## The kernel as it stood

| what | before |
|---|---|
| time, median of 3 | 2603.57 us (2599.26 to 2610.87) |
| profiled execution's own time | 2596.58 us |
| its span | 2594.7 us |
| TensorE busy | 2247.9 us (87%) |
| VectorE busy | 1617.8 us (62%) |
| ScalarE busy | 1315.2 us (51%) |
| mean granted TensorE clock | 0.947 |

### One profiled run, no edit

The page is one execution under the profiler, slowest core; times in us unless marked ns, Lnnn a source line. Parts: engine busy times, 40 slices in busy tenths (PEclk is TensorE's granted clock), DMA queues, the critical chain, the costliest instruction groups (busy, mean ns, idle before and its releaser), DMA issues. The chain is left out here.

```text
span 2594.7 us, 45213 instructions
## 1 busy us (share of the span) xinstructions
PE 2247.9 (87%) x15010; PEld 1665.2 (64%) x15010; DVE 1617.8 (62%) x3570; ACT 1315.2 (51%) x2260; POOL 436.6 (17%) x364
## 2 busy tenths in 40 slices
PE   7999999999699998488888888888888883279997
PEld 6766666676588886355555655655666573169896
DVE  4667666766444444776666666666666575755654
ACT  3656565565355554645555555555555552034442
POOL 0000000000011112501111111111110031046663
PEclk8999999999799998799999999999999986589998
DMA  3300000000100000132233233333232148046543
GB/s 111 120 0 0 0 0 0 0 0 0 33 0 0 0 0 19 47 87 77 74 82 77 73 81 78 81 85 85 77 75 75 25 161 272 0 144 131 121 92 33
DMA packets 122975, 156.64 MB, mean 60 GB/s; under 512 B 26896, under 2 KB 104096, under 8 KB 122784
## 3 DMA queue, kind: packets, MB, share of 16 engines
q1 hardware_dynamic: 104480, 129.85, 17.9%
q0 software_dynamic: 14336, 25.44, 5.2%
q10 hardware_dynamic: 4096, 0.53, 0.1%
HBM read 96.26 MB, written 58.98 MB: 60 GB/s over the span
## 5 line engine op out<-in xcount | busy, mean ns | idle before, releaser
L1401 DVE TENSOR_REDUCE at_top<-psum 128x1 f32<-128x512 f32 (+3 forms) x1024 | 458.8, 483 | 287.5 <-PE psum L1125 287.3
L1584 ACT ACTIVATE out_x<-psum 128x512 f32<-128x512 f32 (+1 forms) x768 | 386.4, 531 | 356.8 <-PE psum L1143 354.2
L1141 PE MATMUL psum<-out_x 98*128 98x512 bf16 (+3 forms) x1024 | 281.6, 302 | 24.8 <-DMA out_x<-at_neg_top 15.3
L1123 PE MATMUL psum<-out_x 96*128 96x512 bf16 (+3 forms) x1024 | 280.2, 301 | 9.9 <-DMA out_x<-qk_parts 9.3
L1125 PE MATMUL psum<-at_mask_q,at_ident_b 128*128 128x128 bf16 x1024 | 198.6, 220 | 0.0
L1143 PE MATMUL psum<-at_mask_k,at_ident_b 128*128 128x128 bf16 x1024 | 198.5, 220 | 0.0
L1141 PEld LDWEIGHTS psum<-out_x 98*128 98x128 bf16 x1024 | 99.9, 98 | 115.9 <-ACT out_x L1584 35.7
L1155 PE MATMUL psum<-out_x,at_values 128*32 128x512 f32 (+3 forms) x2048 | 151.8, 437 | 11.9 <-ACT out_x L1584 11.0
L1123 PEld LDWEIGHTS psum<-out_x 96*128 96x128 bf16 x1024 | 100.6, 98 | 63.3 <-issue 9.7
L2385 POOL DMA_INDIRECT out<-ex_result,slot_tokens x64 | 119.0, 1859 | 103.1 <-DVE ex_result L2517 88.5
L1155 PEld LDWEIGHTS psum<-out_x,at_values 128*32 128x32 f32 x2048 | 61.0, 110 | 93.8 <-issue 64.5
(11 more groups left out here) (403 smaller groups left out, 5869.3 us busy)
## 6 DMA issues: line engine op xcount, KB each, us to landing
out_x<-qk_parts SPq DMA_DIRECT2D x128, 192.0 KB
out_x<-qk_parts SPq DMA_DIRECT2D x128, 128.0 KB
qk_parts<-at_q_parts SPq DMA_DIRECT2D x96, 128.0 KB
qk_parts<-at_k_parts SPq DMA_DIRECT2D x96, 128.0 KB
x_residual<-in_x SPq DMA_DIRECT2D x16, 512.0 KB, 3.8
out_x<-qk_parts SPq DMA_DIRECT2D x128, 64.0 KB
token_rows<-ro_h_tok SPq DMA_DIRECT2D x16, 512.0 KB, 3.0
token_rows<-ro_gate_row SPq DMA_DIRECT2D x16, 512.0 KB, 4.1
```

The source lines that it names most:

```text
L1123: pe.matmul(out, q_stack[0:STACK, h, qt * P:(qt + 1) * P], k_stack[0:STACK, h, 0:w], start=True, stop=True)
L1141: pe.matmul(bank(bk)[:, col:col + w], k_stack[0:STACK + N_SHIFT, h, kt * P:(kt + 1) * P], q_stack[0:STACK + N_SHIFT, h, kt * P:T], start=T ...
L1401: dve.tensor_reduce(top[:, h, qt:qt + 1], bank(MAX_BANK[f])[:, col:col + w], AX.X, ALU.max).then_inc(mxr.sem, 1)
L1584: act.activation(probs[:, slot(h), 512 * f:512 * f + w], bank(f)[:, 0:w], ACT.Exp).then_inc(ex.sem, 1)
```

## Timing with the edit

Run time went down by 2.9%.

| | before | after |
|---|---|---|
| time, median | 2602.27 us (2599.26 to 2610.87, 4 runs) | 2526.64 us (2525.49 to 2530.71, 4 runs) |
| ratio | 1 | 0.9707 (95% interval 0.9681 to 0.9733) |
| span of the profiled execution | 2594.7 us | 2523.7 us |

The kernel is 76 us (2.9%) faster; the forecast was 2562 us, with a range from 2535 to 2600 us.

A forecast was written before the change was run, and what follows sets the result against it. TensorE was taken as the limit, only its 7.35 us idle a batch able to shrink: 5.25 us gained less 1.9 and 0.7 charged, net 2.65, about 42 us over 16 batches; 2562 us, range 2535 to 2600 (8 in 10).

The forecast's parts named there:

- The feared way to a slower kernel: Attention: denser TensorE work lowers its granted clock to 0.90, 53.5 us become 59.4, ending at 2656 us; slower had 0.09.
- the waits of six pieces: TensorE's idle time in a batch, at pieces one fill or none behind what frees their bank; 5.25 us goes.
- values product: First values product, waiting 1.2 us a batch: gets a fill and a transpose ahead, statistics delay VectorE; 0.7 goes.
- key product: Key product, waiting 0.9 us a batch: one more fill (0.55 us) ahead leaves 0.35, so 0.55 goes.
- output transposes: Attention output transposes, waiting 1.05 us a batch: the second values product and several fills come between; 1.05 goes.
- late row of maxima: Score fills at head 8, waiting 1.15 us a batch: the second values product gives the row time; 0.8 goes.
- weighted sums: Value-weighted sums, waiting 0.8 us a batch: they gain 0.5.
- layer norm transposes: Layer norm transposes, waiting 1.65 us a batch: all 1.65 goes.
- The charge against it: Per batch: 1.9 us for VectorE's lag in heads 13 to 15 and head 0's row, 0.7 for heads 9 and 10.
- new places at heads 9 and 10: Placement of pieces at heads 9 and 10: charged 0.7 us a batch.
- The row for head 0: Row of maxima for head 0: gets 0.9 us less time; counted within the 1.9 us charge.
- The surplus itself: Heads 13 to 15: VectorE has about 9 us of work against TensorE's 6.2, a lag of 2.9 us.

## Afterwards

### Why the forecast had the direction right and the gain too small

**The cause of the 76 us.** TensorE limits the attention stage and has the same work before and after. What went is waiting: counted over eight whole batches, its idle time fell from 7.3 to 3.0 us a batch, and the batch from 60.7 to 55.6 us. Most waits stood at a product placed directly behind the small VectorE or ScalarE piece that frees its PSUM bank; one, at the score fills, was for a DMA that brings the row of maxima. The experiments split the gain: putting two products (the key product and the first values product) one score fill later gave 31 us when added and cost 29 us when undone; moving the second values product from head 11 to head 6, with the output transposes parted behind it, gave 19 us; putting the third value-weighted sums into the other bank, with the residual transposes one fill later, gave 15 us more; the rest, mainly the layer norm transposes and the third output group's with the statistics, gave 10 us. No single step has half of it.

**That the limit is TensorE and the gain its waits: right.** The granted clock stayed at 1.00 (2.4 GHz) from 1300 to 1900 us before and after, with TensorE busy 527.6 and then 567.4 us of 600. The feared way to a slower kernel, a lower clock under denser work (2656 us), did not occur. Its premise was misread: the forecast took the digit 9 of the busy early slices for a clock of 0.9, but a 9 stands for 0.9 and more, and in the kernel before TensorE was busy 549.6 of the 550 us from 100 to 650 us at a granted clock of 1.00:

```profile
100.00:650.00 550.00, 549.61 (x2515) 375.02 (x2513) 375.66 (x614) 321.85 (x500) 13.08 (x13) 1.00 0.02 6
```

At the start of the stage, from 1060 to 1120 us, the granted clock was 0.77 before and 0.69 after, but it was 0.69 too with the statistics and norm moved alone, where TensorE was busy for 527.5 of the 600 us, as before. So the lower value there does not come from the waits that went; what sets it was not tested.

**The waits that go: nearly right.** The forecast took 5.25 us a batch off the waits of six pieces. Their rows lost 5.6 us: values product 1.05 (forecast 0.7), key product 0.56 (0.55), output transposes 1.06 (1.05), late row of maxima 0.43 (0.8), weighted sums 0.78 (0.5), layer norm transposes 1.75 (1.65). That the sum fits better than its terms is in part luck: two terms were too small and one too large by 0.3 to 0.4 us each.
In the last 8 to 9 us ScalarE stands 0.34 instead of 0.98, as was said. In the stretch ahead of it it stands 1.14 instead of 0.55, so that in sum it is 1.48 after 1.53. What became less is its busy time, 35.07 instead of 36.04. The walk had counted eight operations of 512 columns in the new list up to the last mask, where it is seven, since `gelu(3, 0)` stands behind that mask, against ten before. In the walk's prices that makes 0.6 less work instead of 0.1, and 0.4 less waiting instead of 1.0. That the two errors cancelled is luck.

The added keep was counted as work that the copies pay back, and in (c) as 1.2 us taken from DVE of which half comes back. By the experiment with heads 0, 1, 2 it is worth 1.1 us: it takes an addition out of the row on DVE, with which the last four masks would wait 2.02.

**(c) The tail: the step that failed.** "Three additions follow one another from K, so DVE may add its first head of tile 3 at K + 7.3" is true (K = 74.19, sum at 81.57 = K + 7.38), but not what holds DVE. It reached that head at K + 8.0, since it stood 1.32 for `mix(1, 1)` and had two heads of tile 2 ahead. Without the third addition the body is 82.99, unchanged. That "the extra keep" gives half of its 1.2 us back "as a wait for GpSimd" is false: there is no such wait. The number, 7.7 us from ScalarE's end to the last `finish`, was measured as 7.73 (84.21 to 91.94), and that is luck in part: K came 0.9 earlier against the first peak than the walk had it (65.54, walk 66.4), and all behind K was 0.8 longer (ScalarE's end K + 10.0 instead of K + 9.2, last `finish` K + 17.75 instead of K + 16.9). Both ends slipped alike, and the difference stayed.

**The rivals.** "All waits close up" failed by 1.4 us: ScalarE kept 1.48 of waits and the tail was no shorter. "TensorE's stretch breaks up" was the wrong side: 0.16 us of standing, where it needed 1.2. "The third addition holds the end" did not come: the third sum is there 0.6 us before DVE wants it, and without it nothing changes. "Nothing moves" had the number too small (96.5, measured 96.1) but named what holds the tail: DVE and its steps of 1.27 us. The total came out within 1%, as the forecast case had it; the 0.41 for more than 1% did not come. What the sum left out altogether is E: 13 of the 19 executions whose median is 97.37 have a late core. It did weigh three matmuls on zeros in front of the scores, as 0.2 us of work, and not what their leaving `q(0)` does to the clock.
_ _ _
■ **What is being asked**
Repeat, exactly as they stand above, the lines from the line with "- values product: First" to the line with "### Why the", both lines included.

■ **Answer to this exercise**
- values product: First values product, waiting 1.2 us a batch: gets a fill and a transpose ahead, statistics delay VectorE; 0.7 goes.
- key product: Key product, waiting 0.9 us a batch: one more fill (0.55 us) ahead leaves 0.35, so 0.55 goes.
- output transposes: Attention output transposes, waiting 1.05 us a batch: the second values product and several fills come between; 1.05 goes.
- late row of maxima: Score fills at head 8, waiting 1.15 us a batch: the second values product gives the row time; 0.8 goes.
- weighted sums: Value-weighted sums, waiting 0.8 us a batch: they gain 0.5.
- layer norm transposes: Layer norm transposes, waiting 1.65 us a batch: all 1.65 goes.
- The charge against it: Per batch: 1.9 us for VectorE's lag in heads 13 to 15 and head 0's row, 0.7 for heads 9 and 10.
- new places at heads 9 and 10: Placement of pieces at heads 9 and 10: charged 0.7 us a batch.
- The row for head 0: Row of maxima for head 0: gets 0.9 us less time; counted within the 1.9 us charge.
- The surplus itself: Heads 13 to 15: VectorE has about 9 us of work against TensorE's 6.2, a lag of 2.9 us.

## Afterwards

### Why the forecast had the direction right and the gain too small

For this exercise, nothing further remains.